Giornalista scientifico e culturale, nato nel 1986, Roberto Paura ha contribuito a portare nel nostro paese l’uso della futurologia come strumento scientifico per la previsione degli sviluppi futuri, sia in ambito tecnologico che sociale. L’ha fatto fondando l’
Italian Institute for the Future, la rivista Futuri e l’Associazione Futuristi Italiani, organizzando diverse edizioni della manifestazione Futuro Remoto, ma anche scrivendo diverse opere divulgative, come
Occupare il futuro (Codice edizioni) o
La fisica del tempo perduto (Cento Autori), che invitano il pubblico a capire i meccanismi e i benefici dei
futures studies.
Lei sembra incarnare l’ampiezza di settori di cui si occupa la futurologia, avendo studiato sia relazioni internazionali che fisica nucleare. Come è arrivato a occuparsi di questa scienza?

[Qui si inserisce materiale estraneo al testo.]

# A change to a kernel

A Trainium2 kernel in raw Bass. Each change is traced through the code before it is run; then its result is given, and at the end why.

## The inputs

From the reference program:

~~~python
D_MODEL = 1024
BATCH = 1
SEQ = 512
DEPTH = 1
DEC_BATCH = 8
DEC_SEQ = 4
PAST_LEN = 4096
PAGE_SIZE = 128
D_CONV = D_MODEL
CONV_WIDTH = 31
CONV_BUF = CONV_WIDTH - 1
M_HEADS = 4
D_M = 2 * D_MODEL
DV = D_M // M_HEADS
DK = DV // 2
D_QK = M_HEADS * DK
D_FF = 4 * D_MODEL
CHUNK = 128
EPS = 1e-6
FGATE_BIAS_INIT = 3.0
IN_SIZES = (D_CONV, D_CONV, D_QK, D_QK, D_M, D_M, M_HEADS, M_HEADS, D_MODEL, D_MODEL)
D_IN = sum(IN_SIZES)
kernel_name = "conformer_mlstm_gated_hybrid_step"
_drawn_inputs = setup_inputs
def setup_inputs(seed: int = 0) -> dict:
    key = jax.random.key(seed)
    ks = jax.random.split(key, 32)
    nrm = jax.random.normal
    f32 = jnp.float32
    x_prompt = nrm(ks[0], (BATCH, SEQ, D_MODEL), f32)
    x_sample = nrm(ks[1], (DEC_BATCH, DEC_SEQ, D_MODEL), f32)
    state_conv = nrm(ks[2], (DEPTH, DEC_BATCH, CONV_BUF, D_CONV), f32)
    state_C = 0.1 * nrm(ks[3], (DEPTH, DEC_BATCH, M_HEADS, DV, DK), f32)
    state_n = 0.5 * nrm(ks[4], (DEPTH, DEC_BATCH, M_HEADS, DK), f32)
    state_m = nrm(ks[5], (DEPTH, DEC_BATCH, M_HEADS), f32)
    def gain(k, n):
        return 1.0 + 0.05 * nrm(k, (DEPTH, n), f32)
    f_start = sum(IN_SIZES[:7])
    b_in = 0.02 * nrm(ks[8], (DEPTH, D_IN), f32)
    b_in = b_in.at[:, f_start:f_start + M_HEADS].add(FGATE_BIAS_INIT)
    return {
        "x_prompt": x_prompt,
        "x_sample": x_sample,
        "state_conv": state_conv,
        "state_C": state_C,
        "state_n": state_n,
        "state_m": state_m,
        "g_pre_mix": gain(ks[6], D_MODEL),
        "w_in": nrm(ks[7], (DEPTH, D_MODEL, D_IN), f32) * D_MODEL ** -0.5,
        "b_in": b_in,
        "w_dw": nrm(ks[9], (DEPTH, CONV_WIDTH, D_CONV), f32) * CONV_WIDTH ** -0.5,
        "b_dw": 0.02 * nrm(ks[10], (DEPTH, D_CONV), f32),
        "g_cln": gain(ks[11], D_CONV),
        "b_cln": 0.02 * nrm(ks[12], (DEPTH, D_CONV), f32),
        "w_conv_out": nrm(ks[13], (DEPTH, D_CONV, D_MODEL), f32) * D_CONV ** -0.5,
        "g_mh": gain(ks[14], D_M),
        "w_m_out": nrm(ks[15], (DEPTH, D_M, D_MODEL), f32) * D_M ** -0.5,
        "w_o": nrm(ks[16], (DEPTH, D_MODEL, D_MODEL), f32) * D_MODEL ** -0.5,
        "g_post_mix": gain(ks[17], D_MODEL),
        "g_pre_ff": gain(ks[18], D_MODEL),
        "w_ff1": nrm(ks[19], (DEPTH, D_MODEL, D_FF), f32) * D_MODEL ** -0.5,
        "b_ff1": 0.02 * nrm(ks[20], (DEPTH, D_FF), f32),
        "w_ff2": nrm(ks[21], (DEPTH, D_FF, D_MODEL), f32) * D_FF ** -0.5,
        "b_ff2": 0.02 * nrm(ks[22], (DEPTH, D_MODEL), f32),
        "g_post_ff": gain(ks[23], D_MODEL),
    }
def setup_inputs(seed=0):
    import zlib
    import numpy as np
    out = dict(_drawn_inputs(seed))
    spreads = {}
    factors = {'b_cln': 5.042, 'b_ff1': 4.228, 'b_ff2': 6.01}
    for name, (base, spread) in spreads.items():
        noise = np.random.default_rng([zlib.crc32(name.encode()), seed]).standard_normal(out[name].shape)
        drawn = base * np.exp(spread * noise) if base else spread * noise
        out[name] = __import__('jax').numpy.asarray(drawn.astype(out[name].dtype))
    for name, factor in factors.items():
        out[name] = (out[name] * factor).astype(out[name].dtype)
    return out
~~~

In molti modi: da un lato, per una naturale tendenza all’interdisciplinarietà che spinge a rifuggire la specializzazione (non sono né un politologo né un fisico, e sto completando una nuova laurea in storia ma non sono uno storico): gli studi sul futuro sono una meta-disciplina proprio perché interdisciplinari per natura; dall’altro, per la propensione a proiettarsi sul lungo termine e cercare di capire dove potrebbero spingerci le dinamiche del presente se non adeguatamente gestite. Occupandomi di comunicazione della scienza e di giornalismo scientifico, ho avuto modo di conoscere molti esperti di diversi campi e comprendere quanto urgente fosse il tema del futuro e quanto poco fosse studiato. Mi sono poi imbattuto nei Futures Studies grazie alle pochissime persone che agli inizi dello scorso decennio se ne occupavano in Italia. La scelta di provare a rilanciare questo ambito di studi è stata pertanto naturale.

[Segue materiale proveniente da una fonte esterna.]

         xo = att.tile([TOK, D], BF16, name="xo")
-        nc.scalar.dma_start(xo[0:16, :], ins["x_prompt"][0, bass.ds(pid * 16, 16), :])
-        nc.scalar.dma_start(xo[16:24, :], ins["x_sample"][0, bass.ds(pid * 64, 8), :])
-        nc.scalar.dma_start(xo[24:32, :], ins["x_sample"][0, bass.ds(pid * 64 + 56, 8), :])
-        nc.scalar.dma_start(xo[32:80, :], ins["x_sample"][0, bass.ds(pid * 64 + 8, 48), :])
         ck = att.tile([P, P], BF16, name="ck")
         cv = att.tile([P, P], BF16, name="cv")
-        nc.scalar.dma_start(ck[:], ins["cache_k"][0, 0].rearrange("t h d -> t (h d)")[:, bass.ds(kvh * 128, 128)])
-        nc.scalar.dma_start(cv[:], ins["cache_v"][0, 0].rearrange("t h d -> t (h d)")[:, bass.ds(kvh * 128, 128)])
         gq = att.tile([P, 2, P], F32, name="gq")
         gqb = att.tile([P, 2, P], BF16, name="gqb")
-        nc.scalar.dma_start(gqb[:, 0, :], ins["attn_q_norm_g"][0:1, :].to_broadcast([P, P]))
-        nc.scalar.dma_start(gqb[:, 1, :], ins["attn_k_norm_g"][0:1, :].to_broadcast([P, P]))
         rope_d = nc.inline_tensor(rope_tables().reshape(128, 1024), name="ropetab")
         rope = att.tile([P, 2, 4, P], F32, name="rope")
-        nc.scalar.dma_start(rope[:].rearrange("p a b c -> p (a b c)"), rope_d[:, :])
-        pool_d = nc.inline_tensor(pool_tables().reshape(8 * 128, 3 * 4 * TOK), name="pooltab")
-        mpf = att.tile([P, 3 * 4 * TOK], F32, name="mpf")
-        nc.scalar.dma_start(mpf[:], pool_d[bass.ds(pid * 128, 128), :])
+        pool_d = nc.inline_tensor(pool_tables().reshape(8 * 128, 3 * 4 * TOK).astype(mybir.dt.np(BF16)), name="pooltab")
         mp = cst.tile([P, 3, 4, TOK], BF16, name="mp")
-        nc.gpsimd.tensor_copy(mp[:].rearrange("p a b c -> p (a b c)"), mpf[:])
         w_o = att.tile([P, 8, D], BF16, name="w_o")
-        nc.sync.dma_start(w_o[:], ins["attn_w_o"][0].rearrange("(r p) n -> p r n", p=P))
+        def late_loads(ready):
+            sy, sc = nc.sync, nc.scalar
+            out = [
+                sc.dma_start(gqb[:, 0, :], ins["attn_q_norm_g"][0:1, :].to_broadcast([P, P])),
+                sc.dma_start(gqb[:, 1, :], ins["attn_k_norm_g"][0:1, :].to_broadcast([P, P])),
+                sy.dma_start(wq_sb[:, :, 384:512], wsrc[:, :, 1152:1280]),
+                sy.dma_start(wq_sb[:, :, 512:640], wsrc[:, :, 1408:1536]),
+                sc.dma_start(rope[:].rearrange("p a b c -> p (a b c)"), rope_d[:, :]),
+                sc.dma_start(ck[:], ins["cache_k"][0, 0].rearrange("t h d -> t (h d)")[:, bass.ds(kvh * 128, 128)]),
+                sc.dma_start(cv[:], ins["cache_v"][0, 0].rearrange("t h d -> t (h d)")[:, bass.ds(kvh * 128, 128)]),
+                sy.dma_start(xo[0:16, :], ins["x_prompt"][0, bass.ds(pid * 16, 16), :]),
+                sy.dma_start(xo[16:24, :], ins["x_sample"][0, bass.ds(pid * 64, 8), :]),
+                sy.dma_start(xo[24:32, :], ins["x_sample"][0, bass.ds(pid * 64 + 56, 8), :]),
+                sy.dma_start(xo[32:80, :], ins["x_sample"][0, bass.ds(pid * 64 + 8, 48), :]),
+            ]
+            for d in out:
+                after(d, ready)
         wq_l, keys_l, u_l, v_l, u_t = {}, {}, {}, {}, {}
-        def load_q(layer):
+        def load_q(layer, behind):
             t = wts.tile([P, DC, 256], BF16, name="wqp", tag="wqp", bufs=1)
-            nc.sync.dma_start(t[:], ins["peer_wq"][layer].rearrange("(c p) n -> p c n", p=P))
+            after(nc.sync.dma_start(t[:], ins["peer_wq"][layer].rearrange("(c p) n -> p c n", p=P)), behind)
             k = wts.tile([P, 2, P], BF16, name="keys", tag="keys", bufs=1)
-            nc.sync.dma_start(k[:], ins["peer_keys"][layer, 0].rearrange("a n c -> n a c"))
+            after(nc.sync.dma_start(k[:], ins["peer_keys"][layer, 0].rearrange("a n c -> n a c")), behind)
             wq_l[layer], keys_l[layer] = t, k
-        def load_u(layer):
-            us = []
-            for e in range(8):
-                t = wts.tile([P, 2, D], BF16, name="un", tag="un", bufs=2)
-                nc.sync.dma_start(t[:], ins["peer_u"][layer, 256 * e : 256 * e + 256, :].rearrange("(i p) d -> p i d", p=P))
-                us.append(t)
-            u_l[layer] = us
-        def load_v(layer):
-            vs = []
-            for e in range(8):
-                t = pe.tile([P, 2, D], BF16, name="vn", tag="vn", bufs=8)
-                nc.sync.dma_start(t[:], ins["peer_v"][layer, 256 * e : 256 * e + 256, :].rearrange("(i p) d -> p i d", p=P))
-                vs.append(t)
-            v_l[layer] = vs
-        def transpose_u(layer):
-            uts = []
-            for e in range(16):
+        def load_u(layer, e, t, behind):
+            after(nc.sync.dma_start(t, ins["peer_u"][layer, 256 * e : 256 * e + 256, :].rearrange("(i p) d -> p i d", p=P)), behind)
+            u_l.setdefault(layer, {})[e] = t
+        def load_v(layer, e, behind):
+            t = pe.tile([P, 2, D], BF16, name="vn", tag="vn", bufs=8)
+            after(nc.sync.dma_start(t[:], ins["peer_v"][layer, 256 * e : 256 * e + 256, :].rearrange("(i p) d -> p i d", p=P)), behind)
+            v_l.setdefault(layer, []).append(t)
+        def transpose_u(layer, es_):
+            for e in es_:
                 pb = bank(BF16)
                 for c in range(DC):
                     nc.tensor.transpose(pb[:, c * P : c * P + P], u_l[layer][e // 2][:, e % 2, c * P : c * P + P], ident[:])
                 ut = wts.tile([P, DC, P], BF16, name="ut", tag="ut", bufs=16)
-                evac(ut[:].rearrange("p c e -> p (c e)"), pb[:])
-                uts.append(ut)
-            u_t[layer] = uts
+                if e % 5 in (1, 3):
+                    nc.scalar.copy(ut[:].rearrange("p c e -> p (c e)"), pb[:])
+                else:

La futurologia si occupa dell’esplorazione dei possibili futuri probabili. Quali strumenti usa per farlo?
Per essere più precisi, mentre la futurologia si fonda sullo studio dei futuri probabili – perché ingenuamente ritiene che esista un futuro prevedibile lì fuori – i Futures Studies hanno ampliato circa cinquant’anni fa questo obiettivo analizzando l’interdipendenza tra tre dimensioni: futuri probabili, futuri possibili e futuri preferibili. Ciascuno richiede strumenti di indagine diversa. Quelli più noti riguardano la prima dimensione (probabilità) e sono principalmente quantitativi e statistici, per esempio costruzione di indici previsionali o analisi di serie storiche. Un metodo tipico quali-quantitativo è il
Delphi, un’indagine che raccoglie opinioni di esperti selezionati su probabilità e impatto di eventi che potrebbero accadere nel futuro. I metodi qualitativi riguardano principalmente l’
Horizon scanning, ossia la scansione di fonti per comprendere l’evoluzione dei principali megatrend, o individuare fenomeni emergenti, o anticipare wild card (i cosiddetti “cigni neri”); e la costruzione di scenari, che è la tappa finale di un’analisi di futuro. Lo
scenario planning si avvale di svariate metodologie a seconda che l’obiettivo sia definire solo il futuro più probabile, oppure ampliare l’orizzonte verso più scenari possibili, o ancora individuare un “futuro preferibile” sulla base del quale definire le strategie d’intervento nel presente.